Ramesses had wanted to pull another hero, a Vespian, from the timestream. The Emperor's Children had a surprising number of loyalists willing to stand up to Fulgrim, second only to the Dark Angels who dared defy the Lion. But whether they had died too early or the Emperor refused to let them go, he hadn't managed to acquire one.
Ramesses's gaze swept over his three Astartes. These warriors, along with Garro, had all personally faced the trials of their Primarchs and had never fallen. They were now his channels, his means of understanding the Daemon Primarchs through the lingering connection they shared.

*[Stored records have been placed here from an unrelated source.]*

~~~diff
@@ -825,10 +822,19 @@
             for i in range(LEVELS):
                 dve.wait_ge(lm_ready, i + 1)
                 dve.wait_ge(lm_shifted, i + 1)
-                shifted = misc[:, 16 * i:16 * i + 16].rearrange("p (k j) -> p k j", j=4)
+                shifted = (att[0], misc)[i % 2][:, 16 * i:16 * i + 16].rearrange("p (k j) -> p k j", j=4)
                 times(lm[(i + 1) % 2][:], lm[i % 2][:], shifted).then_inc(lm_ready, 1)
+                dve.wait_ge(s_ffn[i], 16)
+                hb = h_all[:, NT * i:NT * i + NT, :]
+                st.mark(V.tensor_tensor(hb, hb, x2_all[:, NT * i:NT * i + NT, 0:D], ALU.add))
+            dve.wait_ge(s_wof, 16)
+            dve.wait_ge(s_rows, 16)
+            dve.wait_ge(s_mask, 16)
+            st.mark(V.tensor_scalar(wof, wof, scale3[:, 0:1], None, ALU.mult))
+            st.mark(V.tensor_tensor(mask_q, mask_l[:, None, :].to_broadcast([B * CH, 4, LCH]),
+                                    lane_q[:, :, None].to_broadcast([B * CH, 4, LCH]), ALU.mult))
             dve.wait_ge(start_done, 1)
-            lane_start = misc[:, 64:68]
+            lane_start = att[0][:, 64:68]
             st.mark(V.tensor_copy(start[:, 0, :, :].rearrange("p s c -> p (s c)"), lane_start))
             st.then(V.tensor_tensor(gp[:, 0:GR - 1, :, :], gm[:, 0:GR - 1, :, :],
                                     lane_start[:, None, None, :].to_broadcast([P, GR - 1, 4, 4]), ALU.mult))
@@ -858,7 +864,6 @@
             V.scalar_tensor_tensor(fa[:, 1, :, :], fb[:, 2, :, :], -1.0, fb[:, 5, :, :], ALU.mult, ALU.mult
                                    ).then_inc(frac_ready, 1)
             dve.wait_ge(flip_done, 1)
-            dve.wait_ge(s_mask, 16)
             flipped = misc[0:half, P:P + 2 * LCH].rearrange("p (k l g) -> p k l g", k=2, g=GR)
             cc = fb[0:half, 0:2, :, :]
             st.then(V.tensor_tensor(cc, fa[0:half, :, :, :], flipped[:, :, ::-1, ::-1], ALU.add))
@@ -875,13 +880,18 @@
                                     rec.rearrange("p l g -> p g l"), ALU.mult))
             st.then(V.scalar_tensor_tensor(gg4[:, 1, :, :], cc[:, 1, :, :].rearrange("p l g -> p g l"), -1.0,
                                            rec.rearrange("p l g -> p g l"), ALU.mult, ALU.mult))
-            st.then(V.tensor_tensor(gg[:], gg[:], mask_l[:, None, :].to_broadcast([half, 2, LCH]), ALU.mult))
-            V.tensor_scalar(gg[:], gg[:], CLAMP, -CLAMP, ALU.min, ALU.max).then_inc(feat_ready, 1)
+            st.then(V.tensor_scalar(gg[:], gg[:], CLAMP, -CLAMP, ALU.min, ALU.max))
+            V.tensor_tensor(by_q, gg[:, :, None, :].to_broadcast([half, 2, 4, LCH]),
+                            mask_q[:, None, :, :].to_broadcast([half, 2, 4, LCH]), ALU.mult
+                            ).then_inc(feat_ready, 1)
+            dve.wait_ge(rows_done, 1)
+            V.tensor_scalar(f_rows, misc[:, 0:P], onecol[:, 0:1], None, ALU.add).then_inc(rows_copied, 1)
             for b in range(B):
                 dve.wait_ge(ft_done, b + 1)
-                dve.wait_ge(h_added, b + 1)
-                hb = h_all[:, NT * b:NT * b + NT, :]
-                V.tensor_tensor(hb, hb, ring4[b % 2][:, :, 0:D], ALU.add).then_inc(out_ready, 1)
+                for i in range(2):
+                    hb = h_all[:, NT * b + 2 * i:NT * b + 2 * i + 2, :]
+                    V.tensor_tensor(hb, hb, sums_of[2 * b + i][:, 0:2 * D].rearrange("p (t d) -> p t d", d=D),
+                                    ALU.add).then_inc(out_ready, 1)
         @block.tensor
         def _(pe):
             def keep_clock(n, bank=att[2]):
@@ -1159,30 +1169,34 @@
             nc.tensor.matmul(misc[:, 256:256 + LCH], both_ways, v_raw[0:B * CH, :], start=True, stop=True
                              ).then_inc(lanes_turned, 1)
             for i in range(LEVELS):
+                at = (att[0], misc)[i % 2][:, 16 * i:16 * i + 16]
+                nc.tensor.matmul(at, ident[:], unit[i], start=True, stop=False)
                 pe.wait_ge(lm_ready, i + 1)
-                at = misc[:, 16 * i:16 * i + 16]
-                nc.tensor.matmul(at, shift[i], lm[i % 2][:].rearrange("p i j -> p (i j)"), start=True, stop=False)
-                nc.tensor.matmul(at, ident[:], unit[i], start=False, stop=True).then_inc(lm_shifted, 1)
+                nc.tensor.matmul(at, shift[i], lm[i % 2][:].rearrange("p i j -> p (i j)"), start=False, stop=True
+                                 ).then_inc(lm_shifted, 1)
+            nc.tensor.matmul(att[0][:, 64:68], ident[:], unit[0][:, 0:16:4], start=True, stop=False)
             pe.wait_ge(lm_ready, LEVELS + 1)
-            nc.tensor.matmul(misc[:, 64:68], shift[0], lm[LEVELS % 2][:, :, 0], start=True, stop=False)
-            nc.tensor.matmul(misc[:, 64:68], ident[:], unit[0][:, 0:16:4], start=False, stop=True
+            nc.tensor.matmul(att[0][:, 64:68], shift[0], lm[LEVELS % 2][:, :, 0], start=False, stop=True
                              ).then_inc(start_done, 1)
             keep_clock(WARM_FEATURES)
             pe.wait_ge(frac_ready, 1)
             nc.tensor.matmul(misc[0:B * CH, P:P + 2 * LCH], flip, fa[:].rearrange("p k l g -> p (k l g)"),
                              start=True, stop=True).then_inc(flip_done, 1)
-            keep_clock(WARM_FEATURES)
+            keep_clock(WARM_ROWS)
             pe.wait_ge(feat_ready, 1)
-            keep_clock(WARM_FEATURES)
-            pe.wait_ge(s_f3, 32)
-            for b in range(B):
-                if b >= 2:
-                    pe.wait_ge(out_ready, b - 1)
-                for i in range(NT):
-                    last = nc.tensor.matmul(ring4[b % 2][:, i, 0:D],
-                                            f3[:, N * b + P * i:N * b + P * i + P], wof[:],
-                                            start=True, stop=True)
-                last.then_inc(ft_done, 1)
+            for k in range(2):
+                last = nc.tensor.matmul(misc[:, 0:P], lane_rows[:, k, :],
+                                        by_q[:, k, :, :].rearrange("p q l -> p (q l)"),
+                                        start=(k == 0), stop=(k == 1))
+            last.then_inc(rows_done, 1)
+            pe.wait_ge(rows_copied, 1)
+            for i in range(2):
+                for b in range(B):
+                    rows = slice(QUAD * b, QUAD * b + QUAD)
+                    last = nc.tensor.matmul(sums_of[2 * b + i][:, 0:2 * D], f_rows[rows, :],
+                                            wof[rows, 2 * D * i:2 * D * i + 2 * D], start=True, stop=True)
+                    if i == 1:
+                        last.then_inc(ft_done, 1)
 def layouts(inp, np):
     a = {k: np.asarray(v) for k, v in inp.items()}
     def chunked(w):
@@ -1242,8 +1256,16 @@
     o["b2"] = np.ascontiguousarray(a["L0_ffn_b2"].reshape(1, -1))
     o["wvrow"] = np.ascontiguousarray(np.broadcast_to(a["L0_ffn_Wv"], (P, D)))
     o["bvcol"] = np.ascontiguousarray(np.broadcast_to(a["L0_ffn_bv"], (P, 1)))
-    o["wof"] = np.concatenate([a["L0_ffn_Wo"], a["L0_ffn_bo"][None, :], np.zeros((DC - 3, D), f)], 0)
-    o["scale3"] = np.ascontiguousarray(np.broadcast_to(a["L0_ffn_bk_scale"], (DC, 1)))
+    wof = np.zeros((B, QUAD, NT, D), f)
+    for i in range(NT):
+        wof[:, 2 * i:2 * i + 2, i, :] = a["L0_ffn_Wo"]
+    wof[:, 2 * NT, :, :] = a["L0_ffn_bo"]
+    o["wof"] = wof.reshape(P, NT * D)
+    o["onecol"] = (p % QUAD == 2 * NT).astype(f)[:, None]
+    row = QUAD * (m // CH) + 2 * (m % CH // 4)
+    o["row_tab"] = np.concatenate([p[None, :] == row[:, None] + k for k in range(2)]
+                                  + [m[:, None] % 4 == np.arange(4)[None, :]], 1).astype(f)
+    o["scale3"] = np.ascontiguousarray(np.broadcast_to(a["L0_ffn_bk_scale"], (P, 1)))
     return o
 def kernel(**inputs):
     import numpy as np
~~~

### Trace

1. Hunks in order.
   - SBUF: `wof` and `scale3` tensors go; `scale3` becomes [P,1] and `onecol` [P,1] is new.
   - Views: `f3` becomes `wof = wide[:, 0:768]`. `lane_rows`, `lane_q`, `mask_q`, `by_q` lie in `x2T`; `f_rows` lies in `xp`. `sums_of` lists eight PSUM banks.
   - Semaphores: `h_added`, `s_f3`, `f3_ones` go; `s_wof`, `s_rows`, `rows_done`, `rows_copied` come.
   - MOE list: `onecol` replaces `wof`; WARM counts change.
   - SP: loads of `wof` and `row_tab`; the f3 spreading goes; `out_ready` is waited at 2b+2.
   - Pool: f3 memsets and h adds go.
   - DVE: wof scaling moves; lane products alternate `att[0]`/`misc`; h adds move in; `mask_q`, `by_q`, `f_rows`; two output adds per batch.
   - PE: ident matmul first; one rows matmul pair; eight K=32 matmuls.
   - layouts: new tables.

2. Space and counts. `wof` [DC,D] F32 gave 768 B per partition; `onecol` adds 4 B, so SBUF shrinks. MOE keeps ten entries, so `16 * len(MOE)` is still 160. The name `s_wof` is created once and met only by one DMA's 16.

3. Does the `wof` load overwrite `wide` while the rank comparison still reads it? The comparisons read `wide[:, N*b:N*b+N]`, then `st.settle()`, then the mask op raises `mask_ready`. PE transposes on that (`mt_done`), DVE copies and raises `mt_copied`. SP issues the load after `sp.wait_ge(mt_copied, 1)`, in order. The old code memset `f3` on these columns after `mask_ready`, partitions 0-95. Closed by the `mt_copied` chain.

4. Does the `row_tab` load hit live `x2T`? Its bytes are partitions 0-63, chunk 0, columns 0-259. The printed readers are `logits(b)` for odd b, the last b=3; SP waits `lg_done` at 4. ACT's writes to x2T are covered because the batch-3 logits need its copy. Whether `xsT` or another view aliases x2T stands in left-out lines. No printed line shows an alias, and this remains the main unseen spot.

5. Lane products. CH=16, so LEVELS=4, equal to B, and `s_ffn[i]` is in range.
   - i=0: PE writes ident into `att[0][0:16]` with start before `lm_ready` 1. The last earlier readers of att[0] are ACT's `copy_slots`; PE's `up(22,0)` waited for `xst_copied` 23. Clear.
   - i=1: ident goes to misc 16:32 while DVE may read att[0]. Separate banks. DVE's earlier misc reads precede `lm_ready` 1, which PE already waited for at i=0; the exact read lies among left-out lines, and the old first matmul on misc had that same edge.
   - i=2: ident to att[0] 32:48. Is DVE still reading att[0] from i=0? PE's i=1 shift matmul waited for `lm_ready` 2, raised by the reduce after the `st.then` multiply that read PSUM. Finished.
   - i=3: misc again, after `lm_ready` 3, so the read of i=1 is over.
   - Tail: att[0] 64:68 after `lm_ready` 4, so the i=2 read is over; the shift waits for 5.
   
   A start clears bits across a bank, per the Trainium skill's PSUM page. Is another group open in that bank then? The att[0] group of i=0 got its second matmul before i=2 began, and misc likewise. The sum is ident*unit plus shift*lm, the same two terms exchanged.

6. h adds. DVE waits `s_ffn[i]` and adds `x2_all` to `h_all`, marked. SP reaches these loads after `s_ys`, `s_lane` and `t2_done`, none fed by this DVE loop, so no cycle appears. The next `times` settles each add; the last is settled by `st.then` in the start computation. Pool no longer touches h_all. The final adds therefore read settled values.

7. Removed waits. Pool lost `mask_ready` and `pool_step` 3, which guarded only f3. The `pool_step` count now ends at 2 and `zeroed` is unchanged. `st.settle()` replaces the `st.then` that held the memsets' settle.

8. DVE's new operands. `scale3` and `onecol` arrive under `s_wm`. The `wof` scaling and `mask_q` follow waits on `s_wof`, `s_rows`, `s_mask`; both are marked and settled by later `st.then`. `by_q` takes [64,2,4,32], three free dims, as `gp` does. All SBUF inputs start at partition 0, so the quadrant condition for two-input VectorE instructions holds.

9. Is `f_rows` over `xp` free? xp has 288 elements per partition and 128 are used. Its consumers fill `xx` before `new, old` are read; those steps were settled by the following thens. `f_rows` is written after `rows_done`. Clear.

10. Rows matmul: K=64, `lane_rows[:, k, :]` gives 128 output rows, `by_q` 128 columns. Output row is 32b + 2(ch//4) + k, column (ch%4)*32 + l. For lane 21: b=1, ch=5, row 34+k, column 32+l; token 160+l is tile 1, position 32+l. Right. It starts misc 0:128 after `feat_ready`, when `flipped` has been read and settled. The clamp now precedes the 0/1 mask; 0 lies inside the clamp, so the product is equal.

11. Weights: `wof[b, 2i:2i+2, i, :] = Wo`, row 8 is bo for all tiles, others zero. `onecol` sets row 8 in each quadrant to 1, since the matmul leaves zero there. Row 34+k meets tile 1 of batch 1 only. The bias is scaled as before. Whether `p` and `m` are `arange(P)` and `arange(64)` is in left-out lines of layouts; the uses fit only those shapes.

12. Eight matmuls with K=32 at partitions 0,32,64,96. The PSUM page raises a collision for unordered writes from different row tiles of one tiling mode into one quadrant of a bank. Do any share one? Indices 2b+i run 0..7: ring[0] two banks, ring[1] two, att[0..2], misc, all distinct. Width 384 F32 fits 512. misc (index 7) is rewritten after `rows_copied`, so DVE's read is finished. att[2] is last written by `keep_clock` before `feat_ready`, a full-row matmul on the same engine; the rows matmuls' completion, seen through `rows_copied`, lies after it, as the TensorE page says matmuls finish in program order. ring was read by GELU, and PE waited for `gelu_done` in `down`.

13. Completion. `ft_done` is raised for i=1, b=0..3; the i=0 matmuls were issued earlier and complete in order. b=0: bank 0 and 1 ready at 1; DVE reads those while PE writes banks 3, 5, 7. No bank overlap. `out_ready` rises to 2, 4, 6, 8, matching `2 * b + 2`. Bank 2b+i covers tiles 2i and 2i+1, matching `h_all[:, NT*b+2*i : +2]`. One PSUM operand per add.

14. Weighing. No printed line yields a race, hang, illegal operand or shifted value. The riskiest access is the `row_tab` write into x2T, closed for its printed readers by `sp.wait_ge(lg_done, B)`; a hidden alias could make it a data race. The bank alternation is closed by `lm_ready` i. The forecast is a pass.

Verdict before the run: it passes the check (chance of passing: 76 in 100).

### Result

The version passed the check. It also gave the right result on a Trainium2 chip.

"If only everyone thought as clearly as you all do," Ramesses said, almost moved to tears by their reasoned analysis.
Dammit, there were so many more sane people in 30k.
He couldn't help but glance at the Custodian Shield-Captain, who was subconsciously assuming a bodyguard's stance nearby, and at the Grey Knights, who were enthusiastically hunting down the remaining daemons. He understood, on some level, why these warriors held them in such high esteem. The Imperium was rotten to the core, and only an extraordinary Primarch could bring change.
But he couldn't stand how they always insisted on layering extraordinary significance onto their saviors.
Karna was the second coming of Sanguinius. He himself looked like the Emperor, so he must have some special connection to the Emperor. They projected their feelings for Sanguinius or the Emperor onto them. The entire galaxy was trapped in a colossal psychodrama of 'I love my father, and my father loves me,' making a truly sane individual the rarest commodity of all.